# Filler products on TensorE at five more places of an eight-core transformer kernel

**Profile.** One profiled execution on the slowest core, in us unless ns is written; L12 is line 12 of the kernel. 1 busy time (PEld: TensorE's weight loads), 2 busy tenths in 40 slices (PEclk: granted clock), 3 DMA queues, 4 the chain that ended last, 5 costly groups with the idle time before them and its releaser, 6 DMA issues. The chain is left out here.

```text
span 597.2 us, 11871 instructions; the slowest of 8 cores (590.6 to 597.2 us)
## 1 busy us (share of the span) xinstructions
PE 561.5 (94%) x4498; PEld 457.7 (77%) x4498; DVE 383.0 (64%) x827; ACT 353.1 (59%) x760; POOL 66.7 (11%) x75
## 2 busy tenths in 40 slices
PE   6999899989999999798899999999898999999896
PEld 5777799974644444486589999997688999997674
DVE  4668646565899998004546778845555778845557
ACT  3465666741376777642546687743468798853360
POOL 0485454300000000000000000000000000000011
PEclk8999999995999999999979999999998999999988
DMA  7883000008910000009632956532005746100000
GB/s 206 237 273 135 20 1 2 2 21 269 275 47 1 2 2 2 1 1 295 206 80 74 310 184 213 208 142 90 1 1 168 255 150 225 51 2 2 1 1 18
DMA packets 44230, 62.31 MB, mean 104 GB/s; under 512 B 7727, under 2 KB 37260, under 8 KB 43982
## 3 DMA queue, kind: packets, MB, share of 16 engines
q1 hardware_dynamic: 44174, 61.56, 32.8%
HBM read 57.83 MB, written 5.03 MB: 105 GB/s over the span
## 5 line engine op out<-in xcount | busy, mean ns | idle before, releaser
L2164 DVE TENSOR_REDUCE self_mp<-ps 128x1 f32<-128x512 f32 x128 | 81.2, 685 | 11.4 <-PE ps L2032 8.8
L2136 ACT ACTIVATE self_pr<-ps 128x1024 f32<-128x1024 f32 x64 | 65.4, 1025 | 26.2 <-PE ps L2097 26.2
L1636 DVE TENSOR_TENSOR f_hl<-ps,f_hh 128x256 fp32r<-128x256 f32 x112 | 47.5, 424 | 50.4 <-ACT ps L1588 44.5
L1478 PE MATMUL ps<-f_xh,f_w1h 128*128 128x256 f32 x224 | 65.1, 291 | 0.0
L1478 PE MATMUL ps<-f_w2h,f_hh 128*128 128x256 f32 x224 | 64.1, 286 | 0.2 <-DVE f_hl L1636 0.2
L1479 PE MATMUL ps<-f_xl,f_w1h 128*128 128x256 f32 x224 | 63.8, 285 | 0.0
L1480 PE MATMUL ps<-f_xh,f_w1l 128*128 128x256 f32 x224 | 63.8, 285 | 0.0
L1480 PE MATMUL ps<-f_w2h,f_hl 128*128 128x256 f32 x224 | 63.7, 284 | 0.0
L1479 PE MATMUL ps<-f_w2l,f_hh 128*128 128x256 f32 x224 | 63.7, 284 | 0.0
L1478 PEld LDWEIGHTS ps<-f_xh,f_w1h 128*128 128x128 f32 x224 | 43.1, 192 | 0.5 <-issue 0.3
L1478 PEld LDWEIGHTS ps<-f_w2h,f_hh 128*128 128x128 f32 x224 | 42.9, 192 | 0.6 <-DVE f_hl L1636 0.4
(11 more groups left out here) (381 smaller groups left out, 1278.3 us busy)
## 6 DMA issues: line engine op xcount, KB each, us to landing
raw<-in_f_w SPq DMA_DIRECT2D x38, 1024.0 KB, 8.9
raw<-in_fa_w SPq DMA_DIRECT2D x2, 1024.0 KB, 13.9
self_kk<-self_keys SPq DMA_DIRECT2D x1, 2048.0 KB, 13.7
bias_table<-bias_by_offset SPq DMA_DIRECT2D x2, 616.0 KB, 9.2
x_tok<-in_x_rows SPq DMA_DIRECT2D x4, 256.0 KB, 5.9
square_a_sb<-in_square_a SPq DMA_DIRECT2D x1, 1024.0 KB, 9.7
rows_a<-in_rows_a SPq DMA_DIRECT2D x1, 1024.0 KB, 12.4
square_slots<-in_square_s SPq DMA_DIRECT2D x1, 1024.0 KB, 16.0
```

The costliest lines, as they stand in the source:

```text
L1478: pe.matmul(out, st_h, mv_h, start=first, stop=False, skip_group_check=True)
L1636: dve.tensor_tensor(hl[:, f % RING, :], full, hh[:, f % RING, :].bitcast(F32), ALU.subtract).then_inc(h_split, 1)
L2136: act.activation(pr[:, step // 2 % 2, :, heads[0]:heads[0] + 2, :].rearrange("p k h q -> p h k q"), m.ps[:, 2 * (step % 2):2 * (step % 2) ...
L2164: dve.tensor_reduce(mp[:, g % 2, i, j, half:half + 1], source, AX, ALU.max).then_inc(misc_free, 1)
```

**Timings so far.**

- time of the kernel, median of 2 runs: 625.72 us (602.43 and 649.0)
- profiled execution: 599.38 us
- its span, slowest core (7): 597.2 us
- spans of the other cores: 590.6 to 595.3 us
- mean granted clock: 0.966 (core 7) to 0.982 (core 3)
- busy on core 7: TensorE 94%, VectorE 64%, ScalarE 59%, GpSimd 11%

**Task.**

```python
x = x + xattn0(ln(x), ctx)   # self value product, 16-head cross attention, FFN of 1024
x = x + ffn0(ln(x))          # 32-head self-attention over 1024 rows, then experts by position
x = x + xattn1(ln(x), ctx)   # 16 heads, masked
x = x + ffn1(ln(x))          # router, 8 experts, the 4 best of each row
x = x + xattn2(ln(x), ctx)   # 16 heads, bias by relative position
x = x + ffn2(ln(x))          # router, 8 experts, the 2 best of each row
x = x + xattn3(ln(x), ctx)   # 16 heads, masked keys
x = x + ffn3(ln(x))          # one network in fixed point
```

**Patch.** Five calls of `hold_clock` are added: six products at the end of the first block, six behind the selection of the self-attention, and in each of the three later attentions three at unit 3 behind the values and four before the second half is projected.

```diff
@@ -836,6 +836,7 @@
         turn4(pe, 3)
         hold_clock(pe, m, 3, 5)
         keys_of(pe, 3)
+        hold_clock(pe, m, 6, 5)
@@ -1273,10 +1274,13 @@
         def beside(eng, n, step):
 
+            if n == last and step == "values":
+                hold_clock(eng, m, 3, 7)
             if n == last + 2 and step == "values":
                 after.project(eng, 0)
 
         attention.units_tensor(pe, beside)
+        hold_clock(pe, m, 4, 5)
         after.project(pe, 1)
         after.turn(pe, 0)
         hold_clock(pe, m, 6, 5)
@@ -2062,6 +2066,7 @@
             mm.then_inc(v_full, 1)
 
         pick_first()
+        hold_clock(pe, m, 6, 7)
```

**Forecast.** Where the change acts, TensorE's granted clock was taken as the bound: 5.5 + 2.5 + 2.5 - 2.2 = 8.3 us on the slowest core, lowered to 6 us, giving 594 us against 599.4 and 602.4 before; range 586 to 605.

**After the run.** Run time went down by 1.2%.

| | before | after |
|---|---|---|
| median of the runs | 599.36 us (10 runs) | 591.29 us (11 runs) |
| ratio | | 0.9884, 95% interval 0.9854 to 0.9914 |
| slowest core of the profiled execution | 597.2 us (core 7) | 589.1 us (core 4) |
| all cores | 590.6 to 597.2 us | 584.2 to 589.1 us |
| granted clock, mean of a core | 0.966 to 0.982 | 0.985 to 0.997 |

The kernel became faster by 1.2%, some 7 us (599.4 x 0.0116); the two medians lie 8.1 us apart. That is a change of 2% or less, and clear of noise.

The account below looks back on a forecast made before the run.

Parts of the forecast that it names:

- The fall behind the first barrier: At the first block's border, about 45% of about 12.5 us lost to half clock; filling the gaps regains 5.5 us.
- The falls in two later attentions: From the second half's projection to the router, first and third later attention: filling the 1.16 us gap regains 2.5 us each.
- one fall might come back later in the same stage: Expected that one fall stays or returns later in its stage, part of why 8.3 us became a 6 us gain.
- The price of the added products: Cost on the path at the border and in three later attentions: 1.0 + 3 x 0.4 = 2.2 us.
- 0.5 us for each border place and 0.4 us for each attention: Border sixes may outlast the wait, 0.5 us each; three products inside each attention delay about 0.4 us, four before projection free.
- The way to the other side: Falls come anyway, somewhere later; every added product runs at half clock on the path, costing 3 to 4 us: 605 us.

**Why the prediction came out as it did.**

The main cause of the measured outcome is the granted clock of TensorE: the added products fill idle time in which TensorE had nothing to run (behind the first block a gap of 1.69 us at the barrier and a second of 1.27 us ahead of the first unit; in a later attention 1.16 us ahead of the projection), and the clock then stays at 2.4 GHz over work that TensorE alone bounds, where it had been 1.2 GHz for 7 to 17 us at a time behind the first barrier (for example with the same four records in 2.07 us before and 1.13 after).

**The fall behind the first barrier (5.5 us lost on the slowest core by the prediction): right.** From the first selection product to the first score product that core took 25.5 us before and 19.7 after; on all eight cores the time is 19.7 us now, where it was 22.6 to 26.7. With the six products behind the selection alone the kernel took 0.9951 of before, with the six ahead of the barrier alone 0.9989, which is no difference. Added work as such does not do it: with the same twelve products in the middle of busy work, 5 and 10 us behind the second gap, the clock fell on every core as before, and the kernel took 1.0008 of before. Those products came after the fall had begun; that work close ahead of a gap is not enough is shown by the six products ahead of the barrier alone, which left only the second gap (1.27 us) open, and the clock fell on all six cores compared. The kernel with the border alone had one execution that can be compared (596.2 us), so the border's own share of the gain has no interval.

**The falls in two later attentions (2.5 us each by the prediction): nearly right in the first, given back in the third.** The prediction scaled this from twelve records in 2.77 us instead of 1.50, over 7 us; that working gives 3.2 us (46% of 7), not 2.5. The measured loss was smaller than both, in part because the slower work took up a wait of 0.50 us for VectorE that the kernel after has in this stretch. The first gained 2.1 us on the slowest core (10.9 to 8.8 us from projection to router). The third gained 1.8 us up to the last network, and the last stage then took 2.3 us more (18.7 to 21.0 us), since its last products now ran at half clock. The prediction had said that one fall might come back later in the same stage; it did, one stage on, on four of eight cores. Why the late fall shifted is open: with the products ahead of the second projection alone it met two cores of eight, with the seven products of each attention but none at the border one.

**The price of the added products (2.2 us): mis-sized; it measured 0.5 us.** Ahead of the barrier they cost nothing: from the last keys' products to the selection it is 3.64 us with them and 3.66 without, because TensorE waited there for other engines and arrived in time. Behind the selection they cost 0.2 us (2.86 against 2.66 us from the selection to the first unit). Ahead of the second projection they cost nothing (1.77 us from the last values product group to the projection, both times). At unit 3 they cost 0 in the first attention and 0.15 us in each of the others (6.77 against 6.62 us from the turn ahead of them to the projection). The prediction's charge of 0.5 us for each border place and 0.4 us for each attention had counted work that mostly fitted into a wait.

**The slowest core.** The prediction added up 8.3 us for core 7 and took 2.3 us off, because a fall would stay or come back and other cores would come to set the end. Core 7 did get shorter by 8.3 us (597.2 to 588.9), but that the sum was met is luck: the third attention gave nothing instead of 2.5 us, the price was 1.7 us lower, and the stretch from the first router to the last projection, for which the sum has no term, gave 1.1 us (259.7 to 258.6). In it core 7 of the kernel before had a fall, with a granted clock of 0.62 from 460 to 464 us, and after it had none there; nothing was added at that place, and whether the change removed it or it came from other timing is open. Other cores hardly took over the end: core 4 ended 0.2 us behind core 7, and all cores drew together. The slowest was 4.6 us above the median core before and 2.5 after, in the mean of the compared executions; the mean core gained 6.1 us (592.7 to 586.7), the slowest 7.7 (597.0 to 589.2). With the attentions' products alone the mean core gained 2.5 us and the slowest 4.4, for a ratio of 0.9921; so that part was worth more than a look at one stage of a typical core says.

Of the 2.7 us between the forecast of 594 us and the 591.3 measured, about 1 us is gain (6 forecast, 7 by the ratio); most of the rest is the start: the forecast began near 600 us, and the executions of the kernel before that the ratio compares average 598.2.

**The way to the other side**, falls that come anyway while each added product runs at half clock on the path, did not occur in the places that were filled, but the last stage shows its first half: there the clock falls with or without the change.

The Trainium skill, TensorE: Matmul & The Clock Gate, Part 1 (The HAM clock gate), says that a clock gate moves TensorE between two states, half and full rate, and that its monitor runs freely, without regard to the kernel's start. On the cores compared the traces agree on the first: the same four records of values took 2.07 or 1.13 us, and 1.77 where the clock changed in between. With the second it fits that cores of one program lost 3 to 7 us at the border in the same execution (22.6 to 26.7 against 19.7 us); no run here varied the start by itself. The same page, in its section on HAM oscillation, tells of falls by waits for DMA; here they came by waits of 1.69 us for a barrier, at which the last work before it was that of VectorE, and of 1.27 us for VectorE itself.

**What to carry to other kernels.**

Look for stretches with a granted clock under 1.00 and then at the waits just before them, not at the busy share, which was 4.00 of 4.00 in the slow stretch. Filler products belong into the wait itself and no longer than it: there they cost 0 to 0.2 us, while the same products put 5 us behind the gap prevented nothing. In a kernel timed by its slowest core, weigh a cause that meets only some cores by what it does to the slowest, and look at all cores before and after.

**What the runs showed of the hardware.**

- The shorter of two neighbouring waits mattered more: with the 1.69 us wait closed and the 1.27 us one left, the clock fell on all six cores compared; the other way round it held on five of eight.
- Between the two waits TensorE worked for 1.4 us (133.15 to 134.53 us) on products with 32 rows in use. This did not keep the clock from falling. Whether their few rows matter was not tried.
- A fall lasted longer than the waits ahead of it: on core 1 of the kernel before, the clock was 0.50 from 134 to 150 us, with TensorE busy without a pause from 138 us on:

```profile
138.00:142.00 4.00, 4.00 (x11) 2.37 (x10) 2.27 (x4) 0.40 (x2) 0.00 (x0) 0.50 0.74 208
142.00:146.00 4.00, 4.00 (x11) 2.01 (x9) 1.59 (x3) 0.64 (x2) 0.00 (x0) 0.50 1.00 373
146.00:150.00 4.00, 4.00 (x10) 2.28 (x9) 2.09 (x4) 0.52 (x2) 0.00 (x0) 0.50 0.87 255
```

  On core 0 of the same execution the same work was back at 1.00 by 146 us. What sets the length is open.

---

Each line of the records that contains the string "step" must be copied.

L2136: act.activation(pr[:, step // 2 % 2, :, heads[0]:heads[0] + 2, :].rearrange("p k h q -> p h k q"), m.ps[:, 2 * (step % 2):2 * (step % 2) ...
         def beside(eng, n, step):
+            if n == last and step == "values":
             if n == last + 2 and step == "values":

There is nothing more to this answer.